→ Task item:
The answer must consist of every line in the data below that holds the word "left".

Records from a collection
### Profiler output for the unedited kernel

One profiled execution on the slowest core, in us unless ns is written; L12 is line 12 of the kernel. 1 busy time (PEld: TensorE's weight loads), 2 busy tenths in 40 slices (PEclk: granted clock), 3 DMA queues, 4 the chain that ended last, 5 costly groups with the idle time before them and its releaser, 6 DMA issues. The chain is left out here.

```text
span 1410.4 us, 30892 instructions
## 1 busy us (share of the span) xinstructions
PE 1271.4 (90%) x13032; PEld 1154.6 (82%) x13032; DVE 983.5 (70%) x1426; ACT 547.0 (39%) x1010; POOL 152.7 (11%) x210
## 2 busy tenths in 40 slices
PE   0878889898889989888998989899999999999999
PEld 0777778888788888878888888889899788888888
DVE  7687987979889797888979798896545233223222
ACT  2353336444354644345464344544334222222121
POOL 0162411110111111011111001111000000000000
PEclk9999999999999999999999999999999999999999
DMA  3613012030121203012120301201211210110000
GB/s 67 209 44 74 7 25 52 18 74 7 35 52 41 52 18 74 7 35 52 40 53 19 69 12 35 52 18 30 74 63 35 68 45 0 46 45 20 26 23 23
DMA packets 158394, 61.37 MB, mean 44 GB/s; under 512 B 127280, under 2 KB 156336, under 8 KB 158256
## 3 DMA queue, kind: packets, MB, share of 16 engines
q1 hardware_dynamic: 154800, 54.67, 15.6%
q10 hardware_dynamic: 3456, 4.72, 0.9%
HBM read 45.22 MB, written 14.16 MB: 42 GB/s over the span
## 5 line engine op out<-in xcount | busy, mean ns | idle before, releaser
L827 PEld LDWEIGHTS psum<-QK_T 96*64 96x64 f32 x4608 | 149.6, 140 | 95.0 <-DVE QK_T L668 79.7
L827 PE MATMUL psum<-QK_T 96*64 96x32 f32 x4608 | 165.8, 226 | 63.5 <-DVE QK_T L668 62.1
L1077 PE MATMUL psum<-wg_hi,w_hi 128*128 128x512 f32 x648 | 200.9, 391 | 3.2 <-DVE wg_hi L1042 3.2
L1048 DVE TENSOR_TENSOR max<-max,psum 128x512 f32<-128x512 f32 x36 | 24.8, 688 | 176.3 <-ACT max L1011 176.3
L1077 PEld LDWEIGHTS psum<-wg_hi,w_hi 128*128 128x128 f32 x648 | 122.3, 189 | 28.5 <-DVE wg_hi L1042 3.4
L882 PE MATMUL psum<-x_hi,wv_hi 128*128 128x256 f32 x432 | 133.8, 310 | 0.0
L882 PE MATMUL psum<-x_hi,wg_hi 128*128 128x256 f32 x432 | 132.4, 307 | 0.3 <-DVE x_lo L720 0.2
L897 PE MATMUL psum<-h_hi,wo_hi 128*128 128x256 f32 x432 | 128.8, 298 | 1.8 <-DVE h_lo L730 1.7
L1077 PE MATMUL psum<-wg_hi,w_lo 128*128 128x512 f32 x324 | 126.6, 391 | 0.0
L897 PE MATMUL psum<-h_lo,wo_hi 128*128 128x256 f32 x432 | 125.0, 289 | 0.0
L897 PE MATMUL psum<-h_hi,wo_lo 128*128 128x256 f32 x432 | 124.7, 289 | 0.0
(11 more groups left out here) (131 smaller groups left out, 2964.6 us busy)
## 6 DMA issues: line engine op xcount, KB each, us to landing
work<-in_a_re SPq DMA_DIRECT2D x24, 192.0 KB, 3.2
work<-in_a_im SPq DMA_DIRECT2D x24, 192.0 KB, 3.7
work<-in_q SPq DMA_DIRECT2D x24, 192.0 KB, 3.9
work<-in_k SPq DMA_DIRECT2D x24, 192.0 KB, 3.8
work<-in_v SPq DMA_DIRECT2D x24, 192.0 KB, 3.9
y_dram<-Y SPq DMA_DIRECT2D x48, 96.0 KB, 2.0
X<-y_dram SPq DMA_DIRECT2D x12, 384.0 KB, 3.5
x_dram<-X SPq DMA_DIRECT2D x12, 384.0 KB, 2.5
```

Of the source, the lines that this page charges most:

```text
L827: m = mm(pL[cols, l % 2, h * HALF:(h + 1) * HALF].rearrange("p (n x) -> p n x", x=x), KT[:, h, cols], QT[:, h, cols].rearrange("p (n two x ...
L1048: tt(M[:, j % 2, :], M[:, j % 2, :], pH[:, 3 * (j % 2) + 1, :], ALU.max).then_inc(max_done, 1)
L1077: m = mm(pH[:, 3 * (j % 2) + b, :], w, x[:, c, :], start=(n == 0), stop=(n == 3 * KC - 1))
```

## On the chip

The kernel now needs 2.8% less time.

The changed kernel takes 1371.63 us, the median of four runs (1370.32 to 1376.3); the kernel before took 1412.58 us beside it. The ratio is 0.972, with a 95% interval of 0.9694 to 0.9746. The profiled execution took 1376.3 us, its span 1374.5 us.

→ Solution to this problem:
One profiled execution on the slowest core, in us unless ns is written; L12 is line 12 of the kernel. 1 busy time (PEld: TensorE's weight loads), 2 busy tenths in 40 slices (PEclk: granted clock), 3 DMA queues, 4 the chain that ended last, 5 costly groups with the idle time before them and its releaser, 6 DMA issues. The chain is left out here.
(11 more groups left out here) (131 smaller groups left out, 2964.6 us busy)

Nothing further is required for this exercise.